#### Problem
Once you find the line that contains "The rival named in the prediction, a" in the entries below, give it again along with every following line, unchanged, through the final one.
Data for the task Start Marker
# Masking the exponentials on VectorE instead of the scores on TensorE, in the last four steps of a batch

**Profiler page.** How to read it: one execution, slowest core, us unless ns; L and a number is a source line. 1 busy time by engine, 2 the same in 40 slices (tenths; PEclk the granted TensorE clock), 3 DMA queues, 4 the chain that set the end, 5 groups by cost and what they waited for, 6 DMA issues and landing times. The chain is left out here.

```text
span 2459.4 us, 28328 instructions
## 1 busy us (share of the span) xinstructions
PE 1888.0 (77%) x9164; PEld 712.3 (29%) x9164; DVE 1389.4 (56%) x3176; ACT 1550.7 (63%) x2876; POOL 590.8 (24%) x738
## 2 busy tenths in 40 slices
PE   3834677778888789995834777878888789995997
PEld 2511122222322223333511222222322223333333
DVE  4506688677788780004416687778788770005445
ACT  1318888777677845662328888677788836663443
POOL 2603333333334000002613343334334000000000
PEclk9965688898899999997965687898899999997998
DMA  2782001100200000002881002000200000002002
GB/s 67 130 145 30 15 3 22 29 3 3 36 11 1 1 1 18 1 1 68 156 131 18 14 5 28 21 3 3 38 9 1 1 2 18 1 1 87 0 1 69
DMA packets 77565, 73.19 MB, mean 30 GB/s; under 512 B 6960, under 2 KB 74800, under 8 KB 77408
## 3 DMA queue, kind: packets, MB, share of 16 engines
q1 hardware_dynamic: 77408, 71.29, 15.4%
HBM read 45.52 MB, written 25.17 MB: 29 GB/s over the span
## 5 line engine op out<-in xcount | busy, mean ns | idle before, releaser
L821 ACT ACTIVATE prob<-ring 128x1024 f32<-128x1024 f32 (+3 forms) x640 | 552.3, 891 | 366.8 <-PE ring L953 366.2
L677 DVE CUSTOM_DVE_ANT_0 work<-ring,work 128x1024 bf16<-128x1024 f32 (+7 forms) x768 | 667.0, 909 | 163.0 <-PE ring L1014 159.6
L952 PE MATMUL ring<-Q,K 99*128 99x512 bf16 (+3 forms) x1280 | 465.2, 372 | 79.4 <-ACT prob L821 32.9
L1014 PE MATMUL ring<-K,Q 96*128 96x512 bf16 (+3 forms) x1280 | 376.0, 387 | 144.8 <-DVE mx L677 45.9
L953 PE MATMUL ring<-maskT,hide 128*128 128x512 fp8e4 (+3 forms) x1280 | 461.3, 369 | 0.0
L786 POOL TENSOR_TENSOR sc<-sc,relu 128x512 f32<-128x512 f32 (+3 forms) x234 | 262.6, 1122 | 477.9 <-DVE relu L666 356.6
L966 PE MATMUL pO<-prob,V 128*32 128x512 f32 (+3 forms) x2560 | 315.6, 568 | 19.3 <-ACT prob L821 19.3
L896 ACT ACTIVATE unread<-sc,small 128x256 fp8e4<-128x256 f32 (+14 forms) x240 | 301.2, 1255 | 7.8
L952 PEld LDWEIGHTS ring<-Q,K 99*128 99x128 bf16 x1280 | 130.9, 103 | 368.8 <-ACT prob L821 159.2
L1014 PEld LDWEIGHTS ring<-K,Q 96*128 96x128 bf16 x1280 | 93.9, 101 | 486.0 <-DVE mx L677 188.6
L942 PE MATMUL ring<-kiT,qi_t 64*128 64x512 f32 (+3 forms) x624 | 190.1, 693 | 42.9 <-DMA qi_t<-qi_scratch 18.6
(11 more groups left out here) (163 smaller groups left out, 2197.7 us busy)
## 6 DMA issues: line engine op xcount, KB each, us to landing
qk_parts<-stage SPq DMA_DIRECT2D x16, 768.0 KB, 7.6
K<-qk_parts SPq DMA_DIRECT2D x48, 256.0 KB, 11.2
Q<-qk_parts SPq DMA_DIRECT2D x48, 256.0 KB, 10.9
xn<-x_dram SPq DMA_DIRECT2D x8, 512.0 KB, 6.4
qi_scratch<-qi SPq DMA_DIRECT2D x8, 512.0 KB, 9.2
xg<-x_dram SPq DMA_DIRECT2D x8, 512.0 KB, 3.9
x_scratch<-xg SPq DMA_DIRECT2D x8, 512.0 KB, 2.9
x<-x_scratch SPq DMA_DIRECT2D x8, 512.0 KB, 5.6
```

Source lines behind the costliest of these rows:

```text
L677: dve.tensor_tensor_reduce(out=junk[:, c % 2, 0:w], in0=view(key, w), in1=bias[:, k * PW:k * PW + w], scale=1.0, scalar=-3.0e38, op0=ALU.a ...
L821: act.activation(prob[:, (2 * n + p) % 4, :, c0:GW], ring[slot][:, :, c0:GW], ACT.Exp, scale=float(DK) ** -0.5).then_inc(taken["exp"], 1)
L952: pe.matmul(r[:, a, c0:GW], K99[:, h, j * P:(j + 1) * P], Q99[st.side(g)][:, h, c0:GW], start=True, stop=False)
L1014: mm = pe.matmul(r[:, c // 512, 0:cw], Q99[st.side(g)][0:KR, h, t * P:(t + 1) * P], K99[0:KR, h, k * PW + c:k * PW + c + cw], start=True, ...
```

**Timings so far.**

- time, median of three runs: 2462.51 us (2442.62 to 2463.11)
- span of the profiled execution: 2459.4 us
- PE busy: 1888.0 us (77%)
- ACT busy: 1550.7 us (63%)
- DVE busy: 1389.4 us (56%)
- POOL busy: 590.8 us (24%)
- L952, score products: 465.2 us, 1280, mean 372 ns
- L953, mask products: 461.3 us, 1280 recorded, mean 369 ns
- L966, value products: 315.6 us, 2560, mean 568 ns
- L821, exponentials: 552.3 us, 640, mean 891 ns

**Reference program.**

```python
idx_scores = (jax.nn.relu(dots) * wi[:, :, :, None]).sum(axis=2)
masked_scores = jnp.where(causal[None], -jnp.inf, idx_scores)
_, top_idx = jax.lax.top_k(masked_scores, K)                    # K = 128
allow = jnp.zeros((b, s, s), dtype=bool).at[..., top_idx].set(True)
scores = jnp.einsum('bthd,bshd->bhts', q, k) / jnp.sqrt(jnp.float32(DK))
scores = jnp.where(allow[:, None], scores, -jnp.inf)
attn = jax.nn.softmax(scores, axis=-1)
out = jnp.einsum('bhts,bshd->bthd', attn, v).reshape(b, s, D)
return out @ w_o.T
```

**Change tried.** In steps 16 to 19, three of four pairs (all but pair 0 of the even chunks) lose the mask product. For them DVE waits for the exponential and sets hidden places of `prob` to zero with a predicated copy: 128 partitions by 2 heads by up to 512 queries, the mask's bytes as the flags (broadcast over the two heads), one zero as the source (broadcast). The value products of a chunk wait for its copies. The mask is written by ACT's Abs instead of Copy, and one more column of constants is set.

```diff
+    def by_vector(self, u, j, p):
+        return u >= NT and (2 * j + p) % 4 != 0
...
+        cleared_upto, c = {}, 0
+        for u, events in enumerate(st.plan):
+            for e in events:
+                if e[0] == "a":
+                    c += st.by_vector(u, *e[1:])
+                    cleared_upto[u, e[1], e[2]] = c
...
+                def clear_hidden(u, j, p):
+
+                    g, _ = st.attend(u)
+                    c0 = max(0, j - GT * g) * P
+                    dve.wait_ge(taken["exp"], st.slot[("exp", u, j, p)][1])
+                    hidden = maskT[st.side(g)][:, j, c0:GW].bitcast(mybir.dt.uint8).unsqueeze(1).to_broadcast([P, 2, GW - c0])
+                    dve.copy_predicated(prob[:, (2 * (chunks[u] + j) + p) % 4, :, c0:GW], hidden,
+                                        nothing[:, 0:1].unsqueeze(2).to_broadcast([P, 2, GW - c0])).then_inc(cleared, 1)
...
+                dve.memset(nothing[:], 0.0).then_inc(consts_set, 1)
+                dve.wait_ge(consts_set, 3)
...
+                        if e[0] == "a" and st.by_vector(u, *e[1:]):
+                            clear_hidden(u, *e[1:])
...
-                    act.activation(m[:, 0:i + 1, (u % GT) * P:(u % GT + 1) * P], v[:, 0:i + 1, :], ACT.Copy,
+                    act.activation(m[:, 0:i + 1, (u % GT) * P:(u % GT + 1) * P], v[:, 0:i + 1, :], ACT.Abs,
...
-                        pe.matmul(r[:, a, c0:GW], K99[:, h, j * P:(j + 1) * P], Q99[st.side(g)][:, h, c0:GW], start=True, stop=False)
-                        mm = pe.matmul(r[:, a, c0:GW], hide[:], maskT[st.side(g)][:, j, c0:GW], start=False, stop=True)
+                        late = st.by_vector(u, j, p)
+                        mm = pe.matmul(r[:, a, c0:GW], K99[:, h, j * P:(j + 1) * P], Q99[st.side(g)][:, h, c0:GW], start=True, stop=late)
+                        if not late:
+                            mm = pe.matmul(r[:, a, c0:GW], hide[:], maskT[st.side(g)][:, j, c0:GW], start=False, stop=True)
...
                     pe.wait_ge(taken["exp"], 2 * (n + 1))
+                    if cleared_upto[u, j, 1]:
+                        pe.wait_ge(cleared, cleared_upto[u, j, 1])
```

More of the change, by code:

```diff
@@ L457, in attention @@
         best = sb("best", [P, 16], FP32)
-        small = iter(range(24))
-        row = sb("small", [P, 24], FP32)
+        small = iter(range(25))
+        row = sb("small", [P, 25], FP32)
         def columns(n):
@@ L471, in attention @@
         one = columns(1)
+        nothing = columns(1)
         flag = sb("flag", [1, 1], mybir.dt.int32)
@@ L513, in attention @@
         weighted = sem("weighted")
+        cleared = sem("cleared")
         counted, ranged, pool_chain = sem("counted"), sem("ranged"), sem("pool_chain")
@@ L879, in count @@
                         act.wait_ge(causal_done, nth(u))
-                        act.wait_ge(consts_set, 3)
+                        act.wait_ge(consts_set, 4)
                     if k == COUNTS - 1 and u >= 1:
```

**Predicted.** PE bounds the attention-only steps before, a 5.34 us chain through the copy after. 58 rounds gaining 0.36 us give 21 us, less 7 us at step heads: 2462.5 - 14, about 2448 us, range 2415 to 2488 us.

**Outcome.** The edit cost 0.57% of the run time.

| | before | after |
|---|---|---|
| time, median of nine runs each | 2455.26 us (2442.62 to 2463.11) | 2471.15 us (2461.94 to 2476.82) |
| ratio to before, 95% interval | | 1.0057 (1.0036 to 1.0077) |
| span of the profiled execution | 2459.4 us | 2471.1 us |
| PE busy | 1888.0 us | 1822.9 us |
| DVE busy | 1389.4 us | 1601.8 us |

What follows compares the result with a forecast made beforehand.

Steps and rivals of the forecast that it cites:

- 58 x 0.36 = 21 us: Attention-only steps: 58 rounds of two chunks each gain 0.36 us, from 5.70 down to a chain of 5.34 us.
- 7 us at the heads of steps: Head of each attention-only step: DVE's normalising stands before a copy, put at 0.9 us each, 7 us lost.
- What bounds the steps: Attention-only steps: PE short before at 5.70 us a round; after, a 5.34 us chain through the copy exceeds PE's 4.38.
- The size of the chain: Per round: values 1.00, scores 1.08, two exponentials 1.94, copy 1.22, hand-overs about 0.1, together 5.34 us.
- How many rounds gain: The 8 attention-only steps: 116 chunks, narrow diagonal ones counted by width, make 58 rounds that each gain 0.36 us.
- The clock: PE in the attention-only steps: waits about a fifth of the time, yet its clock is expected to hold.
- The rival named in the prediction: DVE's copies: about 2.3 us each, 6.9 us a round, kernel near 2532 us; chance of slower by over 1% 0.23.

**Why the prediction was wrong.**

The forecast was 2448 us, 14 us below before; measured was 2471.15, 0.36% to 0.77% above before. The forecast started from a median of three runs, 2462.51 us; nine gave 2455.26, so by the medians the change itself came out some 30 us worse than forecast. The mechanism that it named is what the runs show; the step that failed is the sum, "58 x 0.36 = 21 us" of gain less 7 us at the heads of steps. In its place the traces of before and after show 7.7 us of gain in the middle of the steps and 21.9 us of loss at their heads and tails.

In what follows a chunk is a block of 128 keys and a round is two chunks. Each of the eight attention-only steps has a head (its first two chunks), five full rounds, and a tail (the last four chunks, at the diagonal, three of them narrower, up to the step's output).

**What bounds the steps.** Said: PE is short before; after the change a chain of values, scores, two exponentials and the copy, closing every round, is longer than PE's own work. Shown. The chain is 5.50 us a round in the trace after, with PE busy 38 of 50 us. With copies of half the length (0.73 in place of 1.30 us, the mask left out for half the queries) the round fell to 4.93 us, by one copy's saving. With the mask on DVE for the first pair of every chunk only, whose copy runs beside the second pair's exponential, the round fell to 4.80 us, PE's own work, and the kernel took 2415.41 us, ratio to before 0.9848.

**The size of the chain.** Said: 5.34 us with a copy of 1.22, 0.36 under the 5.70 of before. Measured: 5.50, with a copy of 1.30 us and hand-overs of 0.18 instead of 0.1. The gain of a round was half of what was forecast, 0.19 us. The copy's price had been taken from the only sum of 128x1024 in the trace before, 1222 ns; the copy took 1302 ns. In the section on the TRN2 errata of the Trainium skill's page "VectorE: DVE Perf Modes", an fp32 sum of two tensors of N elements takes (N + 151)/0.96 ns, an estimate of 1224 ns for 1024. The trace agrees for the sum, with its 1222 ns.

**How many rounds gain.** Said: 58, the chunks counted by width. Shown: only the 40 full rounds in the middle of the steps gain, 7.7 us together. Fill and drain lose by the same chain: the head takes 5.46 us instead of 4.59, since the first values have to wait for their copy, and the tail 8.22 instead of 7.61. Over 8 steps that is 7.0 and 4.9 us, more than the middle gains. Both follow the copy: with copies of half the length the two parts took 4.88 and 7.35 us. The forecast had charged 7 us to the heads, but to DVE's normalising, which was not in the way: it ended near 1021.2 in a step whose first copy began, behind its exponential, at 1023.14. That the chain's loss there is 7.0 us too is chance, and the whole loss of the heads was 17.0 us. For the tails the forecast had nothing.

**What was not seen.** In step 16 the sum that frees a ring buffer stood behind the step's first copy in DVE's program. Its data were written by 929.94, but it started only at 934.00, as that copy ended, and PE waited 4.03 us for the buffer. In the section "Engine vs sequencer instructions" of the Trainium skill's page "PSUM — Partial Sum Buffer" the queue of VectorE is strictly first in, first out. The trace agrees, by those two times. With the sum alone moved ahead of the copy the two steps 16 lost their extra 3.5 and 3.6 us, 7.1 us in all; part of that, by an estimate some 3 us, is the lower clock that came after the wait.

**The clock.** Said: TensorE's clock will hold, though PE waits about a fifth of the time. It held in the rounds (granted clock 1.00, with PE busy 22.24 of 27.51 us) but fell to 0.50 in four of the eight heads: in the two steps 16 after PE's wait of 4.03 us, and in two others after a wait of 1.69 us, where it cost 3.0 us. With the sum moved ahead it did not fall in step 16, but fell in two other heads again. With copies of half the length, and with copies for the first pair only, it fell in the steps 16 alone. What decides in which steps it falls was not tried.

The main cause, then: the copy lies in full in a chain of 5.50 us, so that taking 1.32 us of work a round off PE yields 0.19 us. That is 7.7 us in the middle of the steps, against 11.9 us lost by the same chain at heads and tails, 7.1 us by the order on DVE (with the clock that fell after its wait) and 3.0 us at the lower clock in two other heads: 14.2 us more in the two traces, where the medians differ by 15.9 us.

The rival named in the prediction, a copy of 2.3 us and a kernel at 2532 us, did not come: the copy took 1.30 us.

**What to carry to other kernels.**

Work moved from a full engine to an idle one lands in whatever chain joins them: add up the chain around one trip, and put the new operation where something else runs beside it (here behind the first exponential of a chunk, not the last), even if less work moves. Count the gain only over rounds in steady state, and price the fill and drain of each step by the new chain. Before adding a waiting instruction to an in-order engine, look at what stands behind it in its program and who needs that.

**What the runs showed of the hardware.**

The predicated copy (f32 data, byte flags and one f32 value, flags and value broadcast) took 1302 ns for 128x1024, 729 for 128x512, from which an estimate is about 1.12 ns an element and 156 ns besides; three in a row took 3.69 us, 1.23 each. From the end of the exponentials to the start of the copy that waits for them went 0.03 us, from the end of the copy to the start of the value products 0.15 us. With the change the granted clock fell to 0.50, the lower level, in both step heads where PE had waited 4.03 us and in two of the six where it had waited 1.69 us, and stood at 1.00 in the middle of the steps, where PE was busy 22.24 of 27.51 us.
Data for the task End Marker
#### Answer to the exercise
The rival named in the prediction, a copy of 2.3 us and a kernel at 2532 us, did not come: the copy took 1.30 us.

**What to carry to other kernels.**

Work moved from a full engine to an idle one lands in whatever chain joins them: add up the chain around one trip, and put the new operation where something else runs beside it (here behind the first exponential of a chunk, not the last), even if less work moves. Count the gain only over rounds in steady state, and price the fill and drain of each step by the new chain. Before adding a waiting instruction to an in-order engine, look at what stands behind it in its program and who needs that.

**What the runs showed of the hardware.**

The predicated copy (f32 data, byte flags and one f32 value, flags and value broadcast) took 1302 ns for 128x1024, 729 for 128x512, from which an estimate is about 1.12 ns an element and 156 ns besides; three in a row took 3.69 us, 1.23 each. From the end of the exponentials to the start of the copy that waits for them went 0.03 us, from the end of the copy to the start of the value products 0.15 us. With the change the granted clock fell to 0.50, the lower level, in both step heads where PE had waited 4.03 us and in two of the six where it had waited 1.69 us, and stood at 1.00 in the middle of the steps, where PE was busy 22.24 of 27.51 us.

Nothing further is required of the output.